У Дэвиса есть личный план самосовершенствования, от которого я когда-нибудь свихнусь, - хотя, чтобы лишний раз не доставлять ему удовольствия, я изображаю полное безразличие. Каждый день он отжимается минимум семьсот раз, прямо в камере на полу. Я понимаю, конечно, поддерживать себя в хорошей форме никому не возбраняется, но - семьсот! Не будем забывать, что человек же не просто отжимается, он стонет, потеет, мычит, а на последней сотне и подавно - хрипит и орет не переставая. Чтобы выслушивать такие концерты, даже в спортзале, нужны крепкие нервы. А в нашей душегубке это вообще пытка. Я даже не говорю про свист и вопли из соседних камер (Эй, что ты там такое творишь с Дэвисом, что он у тебя так завывает?) - хватает и воплей самого Дэвиса.
Но примерно с того же дня, когда наше оконное стекло прояснилось, выматывающие разминки Дэвиса вдруг перестали надрывать мне душу, как раньше. Я стал вслушиваться в те слова, что он выкрикивает. И чем сильнее дрожат его руки, и чем меньше остается у него сил, тем чаще между привычными словами, которыми он пользуется каждый день, проскальзывают другие, оставшиеся от какой-то его прошлой жизни: ша маманя… ша сучара… утрись зараза… херррак!.. А различив эти бывшие слова в выкриках Дэвиса, я стал замечать их и у остальных. Потому что у нас тут сточная яма для слов, в нее сливается все, что мы говорили, когда часы прежней жизни для нас остановились. И теперь, если при мне начинаются какие-то разборки, я не ухожу, как раньше, а протискиваюсь поближе и жду, когда эти слова-призраки начнут всплывать на поверхность. И они всплывают: оба-на… пьянь перекатная… немчура вонючая… куда прешь дядя… черный ушлепок… размазать по стеночке… (Кстати, у нас тут среди зэков полно пожизненных, ломаных-переломаных, - эти размажут по стеночке и не поморщатся.) Я ловлю эти слова на лету и храню их.
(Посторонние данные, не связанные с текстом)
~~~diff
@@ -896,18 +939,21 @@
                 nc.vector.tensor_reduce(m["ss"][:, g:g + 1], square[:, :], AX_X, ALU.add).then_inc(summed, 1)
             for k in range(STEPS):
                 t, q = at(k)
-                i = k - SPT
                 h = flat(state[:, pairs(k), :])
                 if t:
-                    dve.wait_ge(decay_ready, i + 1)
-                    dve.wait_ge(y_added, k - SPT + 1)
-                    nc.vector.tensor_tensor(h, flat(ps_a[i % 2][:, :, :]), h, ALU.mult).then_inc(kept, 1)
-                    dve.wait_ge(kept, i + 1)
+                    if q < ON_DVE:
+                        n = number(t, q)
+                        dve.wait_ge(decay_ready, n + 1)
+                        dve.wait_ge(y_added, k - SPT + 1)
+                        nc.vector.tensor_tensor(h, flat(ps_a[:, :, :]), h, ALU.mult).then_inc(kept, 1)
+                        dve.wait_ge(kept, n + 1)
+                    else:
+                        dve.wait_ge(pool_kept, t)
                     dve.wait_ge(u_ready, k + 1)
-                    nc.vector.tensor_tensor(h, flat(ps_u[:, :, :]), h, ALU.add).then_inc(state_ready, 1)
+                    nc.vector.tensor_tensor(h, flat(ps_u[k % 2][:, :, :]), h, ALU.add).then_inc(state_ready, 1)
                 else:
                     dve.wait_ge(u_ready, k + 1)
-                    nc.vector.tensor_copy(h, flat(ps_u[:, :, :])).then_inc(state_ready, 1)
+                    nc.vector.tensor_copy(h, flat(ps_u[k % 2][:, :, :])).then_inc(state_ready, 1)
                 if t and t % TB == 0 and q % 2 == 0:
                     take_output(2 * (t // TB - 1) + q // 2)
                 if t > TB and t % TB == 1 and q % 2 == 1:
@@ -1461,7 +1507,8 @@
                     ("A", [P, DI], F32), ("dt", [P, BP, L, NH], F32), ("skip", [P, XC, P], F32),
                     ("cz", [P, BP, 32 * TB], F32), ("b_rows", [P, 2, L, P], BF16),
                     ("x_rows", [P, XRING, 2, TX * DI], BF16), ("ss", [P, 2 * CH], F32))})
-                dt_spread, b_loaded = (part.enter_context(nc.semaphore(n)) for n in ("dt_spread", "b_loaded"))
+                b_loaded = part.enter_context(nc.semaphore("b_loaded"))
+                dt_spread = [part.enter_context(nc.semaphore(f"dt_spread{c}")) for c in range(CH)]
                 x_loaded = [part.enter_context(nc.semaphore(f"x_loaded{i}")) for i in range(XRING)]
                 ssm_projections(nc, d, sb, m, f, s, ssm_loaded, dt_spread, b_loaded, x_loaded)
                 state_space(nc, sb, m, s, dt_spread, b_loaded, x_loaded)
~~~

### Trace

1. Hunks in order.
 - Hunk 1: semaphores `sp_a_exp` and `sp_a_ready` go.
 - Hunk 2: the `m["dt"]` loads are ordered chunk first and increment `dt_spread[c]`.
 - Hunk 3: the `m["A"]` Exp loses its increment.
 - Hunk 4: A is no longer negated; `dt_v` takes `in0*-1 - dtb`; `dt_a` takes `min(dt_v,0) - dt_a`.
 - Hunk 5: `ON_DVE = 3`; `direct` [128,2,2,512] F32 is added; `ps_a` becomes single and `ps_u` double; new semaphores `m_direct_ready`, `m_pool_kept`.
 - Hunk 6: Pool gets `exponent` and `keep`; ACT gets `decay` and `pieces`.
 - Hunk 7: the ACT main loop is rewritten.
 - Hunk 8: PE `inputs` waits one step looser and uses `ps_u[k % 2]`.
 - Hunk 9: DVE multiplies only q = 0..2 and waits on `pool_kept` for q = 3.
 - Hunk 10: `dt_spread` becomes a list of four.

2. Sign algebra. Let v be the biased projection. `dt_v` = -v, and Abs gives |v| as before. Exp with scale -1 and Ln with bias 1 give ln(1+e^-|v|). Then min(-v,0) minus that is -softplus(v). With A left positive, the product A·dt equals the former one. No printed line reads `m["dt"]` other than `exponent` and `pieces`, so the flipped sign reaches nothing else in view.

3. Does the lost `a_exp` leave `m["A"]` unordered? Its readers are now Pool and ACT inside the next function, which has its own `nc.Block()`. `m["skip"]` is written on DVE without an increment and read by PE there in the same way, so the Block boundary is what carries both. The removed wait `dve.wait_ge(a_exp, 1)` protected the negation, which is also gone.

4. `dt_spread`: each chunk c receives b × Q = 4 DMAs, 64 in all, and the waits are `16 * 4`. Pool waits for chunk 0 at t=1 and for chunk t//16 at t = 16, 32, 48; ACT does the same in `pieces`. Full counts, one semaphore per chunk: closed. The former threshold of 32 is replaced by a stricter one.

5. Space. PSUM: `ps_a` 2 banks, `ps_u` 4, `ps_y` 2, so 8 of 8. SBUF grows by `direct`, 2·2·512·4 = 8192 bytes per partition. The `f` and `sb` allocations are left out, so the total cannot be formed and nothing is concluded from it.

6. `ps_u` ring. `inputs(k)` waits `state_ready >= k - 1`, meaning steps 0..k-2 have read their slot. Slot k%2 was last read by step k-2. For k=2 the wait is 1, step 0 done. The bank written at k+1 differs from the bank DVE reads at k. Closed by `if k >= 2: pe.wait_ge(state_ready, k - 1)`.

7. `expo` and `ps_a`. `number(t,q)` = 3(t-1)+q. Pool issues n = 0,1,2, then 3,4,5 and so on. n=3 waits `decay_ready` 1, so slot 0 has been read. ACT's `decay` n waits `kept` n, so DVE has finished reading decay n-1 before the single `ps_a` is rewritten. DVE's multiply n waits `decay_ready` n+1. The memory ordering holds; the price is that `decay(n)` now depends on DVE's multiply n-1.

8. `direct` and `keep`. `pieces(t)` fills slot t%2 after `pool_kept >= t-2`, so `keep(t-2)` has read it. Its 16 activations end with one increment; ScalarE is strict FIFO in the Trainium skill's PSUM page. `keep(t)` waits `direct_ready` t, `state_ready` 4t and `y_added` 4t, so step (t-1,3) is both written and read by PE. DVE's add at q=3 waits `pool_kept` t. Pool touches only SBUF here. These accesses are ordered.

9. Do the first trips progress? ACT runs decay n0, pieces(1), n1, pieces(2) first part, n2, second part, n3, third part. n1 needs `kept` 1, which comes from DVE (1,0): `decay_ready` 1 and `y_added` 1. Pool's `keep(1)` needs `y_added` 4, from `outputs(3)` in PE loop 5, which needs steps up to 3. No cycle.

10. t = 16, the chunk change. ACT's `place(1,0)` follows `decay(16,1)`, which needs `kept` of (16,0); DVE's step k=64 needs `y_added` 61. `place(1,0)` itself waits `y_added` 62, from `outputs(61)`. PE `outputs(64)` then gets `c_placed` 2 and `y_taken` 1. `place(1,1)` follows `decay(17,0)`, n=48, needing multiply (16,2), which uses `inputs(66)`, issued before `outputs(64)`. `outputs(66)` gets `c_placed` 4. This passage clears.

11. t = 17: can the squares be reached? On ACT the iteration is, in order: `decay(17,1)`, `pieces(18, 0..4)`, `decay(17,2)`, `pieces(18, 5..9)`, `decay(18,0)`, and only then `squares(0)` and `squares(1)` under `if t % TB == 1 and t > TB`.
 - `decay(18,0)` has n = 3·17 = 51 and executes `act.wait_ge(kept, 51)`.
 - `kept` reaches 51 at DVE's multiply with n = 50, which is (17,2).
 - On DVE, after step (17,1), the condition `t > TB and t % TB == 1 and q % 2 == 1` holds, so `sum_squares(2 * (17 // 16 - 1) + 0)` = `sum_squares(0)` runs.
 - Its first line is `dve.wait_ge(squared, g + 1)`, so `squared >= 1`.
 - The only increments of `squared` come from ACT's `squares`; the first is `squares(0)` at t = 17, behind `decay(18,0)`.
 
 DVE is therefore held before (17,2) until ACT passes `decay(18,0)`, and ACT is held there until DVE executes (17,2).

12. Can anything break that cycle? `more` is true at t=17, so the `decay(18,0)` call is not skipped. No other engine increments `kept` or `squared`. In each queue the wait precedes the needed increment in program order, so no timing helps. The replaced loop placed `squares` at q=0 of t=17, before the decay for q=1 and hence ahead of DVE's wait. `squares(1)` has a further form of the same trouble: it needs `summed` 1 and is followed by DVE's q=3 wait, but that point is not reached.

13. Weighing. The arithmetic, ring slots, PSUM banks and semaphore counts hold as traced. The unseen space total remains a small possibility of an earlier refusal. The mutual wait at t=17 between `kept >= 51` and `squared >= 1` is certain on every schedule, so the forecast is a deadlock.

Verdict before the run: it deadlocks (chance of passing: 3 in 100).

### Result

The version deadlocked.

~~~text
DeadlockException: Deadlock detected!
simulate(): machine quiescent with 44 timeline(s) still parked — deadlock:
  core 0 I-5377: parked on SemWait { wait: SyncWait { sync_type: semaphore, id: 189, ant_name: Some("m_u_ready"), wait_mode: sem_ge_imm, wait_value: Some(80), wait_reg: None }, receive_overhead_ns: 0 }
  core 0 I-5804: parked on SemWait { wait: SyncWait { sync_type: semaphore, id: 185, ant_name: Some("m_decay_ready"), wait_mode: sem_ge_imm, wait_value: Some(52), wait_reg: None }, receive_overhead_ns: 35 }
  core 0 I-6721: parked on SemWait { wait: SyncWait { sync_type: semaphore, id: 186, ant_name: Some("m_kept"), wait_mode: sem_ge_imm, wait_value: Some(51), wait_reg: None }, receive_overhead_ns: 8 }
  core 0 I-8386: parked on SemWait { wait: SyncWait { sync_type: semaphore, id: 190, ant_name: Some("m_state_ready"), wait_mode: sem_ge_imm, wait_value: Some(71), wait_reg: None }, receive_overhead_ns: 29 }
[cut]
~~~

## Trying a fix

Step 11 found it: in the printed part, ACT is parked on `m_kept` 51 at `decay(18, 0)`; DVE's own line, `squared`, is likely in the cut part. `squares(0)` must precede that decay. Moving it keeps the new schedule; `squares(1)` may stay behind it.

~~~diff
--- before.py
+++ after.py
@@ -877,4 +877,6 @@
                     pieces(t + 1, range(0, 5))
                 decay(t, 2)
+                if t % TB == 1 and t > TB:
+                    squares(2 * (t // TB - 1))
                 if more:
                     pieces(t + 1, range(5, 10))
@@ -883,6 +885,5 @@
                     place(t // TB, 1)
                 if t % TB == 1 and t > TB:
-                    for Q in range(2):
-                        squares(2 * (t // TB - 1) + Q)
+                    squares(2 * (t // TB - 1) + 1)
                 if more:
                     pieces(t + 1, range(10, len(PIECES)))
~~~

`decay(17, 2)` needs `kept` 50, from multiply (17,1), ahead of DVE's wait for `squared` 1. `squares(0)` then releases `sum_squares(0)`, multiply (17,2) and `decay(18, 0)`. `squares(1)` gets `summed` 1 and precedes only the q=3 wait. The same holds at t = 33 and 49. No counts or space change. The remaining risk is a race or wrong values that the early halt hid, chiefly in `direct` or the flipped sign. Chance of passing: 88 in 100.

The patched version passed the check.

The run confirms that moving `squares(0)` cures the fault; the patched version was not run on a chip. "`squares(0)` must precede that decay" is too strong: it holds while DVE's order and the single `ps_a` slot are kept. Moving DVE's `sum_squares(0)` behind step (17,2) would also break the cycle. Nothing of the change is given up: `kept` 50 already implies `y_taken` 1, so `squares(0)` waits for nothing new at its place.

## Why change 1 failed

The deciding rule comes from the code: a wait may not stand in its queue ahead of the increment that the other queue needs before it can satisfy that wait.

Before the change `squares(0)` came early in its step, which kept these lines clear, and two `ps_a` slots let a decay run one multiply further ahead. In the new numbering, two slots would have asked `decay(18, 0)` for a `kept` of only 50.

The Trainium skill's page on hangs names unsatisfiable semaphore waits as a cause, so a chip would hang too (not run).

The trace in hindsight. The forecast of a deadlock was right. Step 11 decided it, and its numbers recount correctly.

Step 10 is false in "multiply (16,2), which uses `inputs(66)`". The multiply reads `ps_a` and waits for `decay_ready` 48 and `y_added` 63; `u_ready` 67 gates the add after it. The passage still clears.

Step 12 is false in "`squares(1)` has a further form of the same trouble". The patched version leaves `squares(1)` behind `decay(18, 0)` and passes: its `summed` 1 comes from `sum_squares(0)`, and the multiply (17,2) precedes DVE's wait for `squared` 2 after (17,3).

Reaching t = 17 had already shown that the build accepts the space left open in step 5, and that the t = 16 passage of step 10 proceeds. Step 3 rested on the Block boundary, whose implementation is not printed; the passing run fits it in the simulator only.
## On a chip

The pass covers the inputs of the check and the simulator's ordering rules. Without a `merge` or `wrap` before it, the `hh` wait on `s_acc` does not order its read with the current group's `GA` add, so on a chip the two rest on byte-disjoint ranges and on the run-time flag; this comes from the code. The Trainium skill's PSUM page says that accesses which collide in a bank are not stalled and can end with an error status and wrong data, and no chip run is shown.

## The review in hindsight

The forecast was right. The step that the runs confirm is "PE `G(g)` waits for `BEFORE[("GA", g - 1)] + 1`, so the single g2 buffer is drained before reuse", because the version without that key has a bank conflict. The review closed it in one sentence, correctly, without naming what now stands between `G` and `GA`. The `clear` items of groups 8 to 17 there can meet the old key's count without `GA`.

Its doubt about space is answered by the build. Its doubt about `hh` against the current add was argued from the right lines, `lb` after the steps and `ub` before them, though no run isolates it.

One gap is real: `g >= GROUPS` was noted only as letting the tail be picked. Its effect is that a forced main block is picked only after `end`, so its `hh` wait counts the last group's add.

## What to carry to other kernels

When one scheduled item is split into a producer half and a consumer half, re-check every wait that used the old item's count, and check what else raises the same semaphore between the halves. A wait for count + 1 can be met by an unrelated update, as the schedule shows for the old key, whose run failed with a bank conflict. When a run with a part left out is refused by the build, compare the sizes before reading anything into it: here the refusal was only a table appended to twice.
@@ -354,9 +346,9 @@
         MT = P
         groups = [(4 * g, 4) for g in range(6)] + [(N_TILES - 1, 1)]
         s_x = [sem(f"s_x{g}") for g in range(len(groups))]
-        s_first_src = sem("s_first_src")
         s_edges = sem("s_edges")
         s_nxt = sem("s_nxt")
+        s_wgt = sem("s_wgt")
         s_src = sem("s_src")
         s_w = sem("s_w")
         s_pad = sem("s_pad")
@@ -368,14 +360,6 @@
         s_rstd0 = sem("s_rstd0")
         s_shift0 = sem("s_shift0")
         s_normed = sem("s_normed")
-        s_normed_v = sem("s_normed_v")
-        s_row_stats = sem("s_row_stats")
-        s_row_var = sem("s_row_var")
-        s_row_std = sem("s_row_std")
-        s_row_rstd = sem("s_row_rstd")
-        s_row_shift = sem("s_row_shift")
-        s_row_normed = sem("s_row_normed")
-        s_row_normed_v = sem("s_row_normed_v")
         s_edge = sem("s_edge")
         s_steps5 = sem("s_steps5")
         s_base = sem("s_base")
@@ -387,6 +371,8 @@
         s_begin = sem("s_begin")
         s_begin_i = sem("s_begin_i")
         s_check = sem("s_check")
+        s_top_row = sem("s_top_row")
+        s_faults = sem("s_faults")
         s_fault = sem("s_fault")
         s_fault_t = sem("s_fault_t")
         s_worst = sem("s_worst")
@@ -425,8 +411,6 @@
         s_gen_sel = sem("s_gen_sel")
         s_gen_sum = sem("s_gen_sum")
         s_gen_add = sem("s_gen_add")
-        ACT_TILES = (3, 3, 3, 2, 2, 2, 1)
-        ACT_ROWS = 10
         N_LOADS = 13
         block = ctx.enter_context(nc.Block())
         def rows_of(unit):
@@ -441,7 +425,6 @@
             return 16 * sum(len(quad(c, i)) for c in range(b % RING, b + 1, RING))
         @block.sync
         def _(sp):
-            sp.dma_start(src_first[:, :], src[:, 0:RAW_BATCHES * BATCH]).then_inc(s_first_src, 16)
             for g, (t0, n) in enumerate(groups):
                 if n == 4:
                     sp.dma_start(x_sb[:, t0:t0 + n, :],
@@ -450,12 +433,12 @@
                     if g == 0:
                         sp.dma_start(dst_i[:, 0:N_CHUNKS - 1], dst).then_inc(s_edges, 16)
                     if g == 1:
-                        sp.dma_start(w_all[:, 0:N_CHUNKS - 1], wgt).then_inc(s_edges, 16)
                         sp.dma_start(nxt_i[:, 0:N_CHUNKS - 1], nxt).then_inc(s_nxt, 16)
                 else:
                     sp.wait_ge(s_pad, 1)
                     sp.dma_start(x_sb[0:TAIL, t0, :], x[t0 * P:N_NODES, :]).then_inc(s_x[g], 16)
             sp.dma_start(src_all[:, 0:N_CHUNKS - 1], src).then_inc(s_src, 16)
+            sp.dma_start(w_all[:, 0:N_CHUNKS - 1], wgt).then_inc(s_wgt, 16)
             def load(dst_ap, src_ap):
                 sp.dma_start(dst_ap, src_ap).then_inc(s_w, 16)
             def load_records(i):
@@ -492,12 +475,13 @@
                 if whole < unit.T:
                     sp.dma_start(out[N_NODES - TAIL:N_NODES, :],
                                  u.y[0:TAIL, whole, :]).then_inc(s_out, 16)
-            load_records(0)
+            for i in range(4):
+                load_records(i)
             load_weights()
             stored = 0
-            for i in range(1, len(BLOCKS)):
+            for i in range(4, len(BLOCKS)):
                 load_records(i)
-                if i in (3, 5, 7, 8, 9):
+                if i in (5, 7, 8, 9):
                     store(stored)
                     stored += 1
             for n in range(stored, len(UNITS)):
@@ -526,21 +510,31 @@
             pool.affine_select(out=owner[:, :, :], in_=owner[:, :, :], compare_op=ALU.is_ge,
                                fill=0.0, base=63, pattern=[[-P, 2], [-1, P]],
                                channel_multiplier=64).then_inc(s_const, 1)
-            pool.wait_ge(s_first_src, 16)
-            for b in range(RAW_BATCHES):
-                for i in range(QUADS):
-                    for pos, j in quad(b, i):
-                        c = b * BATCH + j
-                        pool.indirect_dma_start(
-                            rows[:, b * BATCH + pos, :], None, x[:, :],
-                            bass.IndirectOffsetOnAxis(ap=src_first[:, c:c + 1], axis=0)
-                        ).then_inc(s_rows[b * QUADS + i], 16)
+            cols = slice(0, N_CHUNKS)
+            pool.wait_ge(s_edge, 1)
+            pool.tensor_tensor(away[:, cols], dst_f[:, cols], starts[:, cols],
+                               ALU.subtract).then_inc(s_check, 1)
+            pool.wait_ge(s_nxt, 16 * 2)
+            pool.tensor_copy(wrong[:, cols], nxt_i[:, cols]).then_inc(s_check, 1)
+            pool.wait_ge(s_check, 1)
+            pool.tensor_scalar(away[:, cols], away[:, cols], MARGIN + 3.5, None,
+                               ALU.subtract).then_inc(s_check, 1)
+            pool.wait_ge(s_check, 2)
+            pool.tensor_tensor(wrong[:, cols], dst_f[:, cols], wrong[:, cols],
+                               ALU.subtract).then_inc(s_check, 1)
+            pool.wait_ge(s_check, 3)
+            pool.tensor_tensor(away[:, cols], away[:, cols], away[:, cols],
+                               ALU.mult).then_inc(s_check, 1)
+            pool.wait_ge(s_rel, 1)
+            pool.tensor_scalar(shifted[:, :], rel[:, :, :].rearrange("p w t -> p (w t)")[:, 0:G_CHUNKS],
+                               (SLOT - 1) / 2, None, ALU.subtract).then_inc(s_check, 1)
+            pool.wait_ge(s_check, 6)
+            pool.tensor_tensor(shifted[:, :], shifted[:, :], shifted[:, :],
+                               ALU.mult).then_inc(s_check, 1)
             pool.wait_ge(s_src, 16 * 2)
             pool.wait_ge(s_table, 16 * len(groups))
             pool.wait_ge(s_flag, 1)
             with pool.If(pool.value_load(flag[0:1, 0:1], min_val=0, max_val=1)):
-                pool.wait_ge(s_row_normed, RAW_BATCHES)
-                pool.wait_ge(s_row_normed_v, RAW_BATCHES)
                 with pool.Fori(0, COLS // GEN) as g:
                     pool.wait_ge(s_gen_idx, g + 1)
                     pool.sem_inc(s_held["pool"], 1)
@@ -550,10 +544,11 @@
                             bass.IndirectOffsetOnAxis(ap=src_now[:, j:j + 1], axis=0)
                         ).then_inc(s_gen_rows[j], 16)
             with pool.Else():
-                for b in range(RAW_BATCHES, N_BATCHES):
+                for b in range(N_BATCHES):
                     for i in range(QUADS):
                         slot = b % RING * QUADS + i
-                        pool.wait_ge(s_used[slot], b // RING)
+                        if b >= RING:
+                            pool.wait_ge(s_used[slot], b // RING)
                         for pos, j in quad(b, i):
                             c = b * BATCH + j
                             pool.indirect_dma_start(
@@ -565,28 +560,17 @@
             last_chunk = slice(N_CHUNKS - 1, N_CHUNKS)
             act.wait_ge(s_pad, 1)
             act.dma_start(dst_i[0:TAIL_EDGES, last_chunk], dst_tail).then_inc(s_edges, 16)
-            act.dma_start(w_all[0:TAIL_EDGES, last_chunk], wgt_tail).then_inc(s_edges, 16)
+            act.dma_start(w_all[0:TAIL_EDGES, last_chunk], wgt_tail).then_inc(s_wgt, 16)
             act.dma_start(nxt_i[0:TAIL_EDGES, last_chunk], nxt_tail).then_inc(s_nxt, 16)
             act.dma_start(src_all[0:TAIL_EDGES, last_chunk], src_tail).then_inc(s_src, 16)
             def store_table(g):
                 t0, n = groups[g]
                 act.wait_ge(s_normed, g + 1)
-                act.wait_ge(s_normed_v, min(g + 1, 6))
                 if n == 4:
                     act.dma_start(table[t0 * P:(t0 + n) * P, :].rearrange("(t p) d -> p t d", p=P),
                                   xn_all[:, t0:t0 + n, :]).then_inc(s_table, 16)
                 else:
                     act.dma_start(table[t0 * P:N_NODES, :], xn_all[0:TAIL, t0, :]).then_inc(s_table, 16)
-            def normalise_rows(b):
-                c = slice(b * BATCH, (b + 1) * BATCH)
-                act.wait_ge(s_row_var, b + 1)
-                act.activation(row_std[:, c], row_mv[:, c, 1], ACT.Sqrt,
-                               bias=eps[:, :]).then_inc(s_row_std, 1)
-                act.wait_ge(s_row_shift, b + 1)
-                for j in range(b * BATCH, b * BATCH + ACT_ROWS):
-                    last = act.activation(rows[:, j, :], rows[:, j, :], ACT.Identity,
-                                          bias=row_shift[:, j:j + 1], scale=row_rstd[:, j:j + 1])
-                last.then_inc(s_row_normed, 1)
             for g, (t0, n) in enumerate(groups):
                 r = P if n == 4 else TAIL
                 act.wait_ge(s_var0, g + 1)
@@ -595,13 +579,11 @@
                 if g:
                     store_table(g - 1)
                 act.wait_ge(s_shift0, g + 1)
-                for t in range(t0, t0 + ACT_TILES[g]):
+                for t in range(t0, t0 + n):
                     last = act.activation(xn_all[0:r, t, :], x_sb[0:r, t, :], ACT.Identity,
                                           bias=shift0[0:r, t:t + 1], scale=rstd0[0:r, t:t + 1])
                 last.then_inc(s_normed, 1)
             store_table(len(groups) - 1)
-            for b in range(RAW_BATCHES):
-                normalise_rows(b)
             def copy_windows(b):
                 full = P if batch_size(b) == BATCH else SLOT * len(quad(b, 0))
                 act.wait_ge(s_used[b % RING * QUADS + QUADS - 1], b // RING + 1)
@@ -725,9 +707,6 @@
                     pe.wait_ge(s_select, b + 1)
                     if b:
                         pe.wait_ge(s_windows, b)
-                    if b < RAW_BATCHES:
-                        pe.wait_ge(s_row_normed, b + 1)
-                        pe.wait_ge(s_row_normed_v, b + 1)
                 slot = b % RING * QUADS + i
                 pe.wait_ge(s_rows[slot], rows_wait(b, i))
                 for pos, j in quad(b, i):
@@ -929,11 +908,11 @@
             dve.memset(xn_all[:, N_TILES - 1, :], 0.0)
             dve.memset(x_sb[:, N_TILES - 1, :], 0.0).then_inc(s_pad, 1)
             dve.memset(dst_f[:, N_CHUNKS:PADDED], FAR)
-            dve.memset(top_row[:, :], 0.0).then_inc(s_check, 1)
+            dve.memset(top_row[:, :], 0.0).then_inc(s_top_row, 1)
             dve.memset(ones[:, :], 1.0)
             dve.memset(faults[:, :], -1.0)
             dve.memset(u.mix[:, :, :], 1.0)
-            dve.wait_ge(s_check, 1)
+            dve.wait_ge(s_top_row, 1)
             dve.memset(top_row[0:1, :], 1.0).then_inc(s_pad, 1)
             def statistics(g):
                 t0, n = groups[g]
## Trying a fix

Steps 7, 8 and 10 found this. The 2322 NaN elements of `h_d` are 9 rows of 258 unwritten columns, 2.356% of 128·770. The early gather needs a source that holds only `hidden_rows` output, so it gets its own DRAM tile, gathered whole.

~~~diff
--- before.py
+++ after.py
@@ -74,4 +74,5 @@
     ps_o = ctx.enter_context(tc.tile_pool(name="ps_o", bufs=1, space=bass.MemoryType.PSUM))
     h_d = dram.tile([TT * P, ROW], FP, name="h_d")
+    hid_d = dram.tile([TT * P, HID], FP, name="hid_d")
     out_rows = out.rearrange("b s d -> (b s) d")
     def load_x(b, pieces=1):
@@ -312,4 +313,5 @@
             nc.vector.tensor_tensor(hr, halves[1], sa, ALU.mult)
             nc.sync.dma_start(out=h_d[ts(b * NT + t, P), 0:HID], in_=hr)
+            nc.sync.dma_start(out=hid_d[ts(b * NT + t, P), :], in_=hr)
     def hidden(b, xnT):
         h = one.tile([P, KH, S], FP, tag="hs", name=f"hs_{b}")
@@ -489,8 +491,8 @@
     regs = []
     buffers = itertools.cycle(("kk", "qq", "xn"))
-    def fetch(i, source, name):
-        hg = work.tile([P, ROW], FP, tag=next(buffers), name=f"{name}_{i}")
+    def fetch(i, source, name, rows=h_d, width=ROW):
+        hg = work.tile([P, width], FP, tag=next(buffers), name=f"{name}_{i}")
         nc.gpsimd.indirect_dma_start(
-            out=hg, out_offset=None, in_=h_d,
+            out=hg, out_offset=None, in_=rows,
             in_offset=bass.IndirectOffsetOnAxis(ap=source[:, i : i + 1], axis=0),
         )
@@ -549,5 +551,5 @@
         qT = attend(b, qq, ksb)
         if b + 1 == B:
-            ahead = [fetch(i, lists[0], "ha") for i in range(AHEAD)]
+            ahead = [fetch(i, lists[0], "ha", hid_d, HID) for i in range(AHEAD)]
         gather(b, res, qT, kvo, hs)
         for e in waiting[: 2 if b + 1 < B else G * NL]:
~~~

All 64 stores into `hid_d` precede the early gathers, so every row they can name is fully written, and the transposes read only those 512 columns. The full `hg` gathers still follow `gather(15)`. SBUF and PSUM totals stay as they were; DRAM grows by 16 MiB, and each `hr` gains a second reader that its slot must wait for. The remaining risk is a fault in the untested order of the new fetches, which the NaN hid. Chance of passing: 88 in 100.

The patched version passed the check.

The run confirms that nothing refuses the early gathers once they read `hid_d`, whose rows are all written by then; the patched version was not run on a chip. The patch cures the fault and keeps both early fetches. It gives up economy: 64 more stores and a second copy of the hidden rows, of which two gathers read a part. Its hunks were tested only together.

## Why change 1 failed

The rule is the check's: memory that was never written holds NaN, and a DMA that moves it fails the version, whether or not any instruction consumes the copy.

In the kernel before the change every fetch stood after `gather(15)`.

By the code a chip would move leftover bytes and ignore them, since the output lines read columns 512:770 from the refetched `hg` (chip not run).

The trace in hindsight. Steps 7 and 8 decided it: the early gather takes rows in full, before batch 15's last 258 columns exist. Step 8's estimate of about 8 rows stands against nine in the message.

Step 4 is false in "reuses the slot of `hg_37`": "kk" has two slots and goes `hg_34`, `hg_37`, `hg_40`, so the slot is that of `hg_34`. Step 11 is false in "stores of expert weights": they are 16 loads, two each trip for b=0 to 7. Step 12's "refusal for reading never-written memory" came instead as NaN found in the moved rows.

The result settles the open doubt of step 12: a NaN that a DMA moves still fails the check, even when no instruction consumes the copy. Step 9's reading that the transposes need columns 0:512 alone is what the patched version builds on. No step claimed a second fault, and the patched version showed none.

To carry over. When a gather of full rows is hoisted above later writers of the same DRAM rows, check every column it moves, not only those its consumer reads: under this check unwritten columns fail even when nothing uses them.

Потому что каждое из них имеет свою ДНК, в каждом заключена целая жизнь, в которой эти слова были на месте и имели смысл, и все кругом их говорили. Я ношу эти слова в себе, а потом открываю свою тетрадку - дневник, что Холли велела нам вести, - и выписываю их в столбик. И от этого настроение у меня почему-то всегда улучшается, словно я только что положил круглую сумму в банк.
На следующем уроке я читаю вслух новый кусок, и первым после меня берет слово Мел. Что странно, потому что Мел почти никогда не высказывается. Хамсы сегодня нет.
У меня замечание, говорит Мел. Точнее, у меня проблема, мисс Холли.
Давайте, кивает Холли.
Мел откашливается и произносит, без всякого выражения на лице: Хотелось бы знать, что будет дальше.
Холли ждет. Она думает, Мел сейчас еще что-то скажет, но он молчит. Поняв, что в этом и есть его проблема, Холли улыбается. Мел, это же очень хорошо! Это значит, что рассказ вас увлек.